You can run Compare using the following methods:
- via UI – see Comparing Data
- via CLI – see hvrcompare
- via REST API – see /api/latest/hubs/{hub}/channels/{channel}/compare in Activate, Refresh, and Compare Interface.
Compare Types
If your source table has been pre-populated with data, there are two types of Compare you can choose from:
Bulk Compare: HVR calculates the checksum for each table in the channel and compares these checksum to report whether the replicated tables are identical.
Row-by-Row Compare: HVR extracts the data from a source (read) location, compresses it, and transfers the data to a target (write) location(s) to perform a row level Compare. Each individual row is compared to produce a 'diff' result. For each detected difference, an SQL statement is written: an
INSERT
,UPDATE
, orDELETE
. This compare type is also referred to as row-wise compare in this documentation.
Bulk and online row-wise compare are not supported for packed SAP tables; only offline row-wise compare is available.
You can set a Compare type in the CLI using -g option of hvrcompare or in the UI enable Bulk Compare by selecting the Table Checksums Only option.
Online Compare
You can choose to perform online compare, which is a live Compare between locations with rapidly changing data. While performing a compare, if the online compare option is defined, HVR processes the changes that occur during the compare and does not miscount them as differences. You can define the online compare in CLI using -o option of hvrcompare or in the UI by selecting the Online Compare option.
Direct File Compare
HVR also allows you to perform the Compare on the file locations using the Direct File Compare method, which is performed against a file location. This Compare method is a faster alternative for file compare via Hive External Tables and also helps to avoid compare mismatches caused by data type coercion through Hive deserializer.

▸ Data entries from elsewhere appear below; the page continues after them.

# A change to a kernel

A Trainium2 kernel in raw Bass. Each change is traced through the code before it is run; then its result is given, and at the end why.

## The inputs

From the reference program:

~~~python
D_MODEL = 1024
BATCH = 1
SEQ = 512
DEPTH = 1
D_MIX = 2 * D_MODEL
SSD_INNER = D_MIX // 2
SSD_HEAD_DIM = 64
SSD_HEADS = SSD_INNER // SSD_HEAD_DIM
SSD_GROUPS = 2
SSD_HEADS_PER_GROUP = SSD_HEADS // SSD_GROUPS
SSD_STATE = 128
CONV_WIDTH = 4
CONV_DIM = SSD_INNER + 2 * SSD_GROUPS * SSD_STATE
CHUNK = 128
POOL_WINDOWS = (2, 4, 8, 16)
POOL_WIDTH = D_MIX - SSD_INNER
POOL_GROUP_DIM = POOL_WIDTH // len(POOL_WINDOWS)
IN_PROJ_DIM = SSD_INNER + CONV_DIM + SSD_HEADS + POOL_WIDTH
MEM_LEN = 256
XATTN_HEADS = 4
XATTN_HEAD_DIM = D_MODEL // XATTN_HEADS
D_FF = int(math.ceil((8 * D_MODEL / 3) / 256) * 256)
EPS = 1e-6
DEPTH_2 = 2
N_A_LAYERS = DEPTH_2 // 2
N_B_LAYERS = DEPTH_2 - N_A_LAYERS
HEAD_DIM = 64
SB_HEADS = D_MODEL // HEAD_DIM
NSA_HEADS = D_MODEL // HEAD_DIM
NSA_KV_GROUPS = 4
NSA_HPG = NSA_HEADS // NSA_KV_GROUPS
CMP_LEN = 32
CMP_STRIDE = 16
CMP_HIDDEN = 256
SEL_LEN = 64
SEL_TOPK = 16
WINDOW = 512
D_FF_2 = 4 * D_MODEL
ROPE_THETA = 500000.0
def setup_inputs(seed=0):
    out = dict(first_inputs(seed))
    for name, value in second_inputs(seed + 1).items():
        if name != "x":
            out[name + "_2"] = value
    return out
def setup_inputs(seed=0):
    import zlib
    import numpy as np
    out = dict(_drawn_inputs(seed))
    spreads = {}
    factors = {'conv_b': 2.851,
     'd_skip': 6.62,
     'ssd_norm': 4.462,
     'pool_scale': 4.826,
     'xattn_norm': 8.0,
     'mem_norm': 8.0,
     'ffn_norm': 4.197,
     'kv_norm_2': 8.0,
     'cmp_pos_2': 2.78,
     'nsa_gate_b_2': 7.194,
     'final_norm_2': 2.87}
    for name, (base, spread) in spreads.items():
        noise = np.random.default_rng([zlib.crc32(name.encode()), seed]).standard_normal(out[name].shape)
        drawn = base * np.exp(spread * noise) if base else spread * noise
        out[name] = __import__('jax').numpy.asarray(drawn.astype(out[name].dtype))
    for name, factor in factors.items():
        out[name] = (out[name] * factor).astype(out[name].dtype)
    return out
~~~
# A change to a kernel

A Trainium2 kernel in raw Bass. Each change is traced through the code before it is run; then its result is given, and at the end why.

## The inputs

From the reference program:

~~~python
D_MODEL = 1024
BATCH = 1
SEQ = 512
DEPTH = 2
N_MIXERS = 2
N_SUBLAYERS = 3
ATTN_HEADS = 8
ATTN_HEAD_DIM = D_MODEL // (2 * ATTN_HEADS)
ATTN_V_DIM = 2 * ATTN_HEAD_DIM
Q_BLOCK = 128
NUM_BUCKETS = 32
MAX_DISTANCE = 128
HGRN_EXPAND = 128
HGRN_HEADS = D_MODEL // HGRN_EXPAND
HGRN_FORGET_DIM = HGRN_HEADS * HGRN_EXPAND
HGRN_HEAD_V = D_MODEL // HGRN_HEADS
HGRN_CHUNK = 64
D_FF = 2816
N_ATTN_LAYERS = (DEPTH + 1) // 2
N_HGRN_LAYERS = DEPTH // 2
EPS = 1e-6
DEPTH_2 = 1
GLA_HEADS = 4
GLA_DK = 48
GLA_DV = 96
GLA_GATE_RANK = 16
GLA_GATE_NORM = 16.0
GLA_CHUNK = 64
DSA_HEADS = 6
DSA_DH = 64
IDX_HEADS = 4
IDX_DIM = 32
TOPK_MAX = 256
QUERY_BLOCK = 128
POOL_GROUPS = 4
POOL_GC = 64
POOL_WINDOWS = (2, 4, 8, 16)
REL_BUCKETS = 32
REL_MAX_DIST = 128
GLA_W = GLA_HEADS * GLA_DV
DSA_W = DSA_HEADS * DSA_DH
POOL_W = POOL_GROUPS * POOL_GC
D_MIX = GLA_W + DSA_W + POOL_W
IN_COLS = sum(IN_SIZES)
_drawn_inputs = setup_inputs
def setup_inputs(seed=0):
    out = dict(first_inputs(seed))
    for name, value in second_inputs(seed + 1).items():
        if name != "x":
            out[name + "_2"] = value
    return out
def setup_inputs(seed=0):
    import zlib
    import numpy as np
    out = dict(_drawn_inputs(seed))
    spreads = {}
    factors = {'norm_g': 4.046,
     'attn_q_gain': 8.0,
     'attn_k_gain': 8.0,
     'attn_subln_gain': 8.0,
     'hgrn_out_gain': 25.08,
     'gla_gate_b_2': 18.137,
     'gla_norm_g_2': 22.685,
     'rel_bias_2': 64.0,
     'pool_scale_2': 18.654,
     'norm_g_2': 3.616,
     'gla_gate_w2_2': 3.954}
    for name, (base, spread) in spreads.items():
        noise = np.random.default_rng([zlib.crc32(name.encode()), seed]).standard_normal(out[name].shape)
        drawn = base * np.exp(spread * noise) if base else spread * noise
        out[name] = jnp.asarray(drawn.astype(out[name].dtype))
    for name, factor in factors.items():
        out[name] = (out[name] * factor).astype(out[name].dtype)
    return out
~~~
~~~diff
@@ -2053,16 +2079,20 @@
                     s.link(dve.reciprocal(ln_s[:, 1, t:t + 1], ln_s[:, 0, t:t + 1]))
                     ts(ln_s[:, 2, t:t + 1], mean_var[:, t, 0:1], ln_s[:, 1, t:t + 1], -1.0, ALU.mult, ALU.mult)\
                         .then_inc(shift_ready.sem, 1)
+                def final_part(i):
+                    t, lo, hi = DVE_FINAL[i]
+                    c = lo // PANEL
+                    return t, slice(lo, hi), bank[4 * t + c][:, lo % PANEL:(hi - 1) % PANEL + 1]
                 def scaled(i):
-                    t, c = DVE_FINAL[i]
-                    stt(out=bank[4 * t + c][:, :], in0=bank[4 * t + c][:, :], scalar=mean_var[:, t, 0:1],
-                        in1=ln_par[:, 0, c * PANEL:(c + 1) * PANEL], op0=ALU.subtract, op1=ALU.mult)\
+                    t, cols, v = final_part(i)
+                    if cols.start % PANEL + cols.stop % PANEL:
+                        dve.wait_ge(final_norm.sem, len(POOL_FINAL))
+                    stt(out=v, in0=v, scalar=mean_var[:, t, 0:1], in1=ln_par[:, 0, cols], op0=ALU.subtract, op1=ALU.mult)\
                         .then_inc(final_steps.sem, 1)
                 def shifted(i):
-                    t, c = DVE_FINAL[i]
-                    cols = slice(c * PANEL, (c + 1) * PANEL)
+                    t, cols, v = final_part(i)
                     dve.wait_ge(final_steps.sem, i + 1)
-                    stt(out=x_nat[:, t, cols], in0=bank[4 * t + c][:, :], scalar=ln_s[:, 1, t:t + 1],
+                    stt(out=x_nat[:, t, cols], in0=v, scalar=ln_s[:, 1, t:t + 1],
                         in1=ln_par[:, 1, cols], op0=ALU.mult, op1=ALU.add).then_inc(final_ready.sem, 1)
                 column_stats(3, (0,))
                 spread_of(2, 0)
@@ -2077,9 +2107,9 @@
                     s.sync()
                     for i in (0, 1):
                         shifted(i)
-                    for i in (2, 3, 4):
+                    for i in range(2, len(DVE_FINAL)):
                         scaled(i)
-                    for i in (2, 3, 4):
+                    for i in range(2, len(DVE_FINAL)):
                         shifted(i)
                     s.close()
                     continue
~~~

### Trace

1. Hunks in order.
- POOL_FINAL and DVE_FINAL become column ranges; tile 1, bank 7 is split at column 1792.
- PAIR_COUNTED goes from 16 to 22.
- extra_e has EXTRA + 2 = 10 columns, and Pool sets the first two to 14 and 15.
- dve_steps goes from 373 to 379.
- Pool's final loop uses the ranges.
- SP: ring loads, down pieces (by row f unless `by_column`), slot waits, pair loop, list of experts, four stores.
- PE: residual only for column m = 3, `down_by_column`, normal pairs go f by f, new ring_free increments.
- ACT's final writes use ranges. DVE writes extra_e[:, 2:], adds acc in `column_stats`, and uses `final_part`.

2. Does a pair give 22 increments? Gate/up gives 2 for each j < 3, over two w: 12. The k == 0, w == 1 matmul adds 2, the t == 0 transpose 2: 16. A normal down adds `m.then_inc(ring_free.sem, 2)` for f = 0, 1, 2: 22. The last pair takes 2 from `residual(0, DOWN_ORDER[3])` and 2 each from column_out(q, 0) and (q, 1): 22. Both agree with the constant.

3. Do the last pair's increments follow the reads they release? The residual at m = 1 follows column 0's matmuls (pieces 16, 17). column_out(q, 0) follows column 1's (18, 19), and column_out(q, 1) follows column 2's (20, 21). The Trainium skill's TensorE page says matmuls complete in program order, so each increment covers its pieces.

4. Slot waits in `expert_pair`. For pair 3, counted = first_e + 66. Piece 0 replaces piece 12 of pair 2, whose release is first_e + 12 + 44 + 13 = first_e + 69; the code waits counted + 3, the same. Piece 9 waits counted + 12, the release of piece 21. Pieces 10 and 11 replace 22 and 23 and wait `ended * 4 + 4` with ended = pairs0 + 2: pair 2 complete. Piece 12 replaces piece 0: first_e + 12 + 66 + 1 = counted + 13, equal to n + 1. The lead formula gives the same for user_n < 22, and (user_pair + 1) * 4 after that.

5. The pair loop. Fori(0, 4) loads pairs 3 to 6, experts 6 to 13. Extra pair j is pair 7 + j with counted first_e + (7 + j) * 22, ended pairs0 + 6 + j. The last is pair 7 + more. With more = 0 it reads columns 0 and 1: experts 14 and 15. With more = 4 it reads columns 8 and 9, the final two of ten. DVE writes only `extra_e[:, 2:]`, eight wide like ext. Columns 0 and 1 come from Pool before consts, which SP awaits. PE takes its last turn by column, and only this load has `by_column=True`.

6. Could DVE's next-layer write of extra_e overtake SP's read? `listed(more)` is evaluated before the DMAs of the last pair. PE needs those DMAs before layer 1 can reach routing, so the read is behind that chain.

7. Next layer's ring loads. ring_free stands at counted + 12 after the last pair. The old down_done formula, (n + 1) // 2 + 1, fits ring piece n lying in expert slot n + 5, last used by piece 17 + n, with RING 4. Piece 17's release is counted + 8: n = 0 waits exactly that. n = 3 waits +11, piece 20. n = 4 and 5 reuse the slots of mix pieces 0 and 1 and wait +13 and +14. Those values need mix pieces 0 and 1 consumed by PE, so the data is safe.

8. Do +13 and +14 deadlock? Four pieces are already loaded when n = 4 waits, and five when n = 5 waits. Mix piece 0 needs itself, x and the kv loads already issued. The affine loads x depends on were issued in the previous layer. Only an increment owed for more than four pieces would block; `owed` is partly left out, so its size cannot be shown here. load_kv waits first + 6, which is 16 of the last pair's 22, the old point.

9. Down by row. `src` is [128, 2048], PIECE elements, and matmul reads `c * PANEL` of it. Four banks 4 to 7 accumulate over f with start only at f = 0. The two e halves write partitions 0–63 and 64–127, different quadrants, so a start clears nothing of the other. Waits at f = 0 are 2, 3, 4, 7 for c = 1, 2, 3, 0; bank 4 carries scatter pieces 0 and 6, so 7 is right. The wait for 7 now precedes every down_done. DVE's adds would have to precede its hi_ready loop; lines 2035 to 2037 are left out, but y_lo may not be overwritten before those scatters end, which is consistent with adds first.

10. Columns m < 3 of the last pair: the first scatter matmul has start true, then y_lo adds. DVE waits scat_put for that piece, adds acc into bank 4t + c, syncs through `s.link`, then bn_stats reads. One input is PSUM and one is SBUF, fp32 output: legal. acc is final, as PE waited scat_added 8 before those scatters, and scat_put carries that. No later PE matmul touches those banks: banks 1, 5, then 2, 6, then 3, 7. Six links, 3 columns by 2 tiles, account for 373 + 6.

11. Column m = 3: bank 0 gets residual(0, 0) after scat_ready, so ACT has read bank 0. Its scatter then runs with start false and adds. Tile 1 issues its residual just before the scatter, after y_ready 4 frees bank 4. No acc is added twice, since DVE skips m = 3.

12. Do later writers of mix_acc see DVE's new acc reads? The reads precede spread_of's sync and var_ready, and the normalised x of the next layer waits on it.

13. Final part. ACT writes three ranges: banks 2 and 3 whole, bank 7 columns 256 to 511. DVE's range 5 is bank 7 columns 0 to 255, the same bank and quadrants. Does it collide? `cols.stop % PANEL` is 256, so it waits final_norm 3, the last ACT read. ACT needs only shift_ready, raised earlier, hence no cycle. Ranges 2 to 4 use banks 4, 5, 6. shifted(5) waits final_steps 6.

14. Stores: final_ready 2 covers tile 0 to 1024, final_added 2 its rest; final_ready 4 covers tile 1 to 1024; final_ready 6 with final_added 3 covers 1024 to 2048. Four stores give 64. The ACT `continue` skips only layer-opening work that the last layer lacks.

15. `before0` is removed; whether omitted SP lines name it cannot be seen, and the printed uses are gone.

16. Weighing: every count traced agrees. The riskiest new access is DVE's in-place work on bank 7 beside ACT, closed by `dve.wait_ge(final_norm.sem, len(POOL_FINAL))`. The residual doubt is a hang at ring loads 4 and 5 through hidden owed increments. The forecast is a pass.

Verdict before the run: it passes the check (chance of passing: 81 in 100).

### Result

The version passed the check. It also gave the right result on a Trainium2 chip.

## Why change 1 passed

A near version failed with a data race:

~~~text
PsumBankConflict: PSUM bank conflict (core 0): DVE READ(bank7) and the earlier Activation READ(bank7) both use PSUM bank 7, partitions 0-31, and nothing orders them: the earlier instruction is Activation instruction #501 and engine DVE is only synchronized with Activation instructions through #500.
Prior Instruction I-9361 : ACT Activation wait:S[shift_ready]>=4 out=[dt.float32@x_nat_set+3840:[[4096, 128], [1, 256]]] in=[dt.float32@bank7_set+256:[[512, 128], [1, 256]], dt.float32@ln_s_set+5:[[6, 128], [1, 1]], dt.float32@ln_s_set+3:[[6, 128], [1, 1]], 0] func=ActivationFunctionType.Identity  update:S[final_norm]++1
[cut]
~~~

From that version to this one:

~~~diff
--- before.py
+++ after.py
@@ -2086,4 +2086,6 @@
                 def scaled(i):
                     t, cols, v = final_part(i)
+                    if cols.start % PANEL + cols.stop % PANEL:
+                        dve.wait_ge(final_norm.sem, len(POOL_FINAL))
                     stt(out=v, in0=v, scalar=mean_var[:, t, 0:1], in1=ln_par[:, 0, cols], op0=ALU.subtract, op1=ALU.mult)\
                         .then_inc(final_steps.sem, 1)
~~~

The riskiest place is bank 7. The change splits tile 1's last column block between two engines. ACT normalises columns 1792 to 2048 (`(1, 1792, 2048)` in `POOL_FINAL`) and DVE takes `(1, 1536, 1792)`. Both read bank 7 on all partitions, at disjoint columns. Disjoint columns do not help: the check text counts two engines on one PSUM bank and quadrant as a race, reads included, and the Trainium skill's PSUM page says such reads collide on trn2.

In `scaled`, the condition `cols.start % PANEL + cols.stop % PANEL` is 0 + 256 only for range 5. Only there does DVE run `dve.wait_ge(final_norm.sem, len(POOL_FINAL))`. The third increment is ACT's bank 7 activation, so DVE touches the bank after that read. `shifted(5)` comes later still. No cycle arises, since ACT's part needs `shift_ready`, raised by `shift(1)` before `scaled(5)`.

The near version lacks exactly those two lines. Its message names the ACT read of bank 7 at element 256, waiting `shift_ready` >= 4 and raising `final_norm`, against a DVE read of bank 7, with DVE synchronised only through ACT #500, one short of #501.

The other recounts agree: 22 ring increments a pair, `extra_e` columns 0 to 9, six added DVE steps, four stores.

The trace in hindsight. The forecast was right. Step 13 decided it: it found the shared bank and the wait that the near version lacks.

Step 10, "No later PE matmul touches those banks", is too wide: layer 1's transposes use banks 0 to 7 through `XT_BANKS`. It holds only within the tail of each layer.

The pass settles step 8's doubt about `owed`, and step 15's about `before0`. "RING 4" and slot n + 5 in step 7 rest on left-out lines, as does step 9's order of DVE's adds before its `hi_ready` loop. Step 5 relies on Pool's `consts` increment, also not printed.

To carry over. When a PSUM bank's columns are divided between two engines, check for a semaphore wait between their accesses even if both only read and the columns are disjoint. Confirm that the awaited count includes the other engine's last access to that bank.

During direct file Compare, HVR reads and parses (deserialize) files directly from the file location instead of using the HIVE external tables (even if it is configured for that location). In direct file compare, the files of each table are sliced and distributed to prereader subtasks. Each prereader subtasks reads, sorts and parses (deserialize) the files to generate compressed(encrypted) intermediate files. These intermediate files are then compared with the database on the other side.
The number of prereader subtasks used during direct file Compare can be configured using the compare option File Prereaders per Table (CLI option -w).
The location to store the intermediate files generated during Compare can be configured using the location property Intermediate_Directory.
To perform a direct file compare:
against a source file location, action Capture with parameter Pattern should be defined.
against a target file location, action Integrate with parameter ComparePattern should be defined.
Limitations
Following are the direct file compare limitations:
Direct file Compare does not support Avro, Parquet or JSON file formats.
Direct file Compare is not supported if action Restrict with parameter RefreshCondition is defined on a file location involved in the compare.
Direct file Compare is not supported when the channel is a 'blob' file channel. A blob file channel has no table information and simply treats each file as a sequence of bytes without understanding their file format.
Direct file Compare for XML files requires each XML file to contain a single table.
Slicing
Sometimes, the amount of data that the Compare job needs to process is too big. In this case, you can choose to divide the table into a few batches and process them in parallel. In HVR, this is achieved via the Slicing functionality. By configuring Slicing, you can divide your database table into a few pieces that will be processed in parallel saving you a lot of time.
HVR suggests a few types of slicing, each fitting best for a specific business case. For more information about slicing types and when it is best to use them, refer to the Slicing article.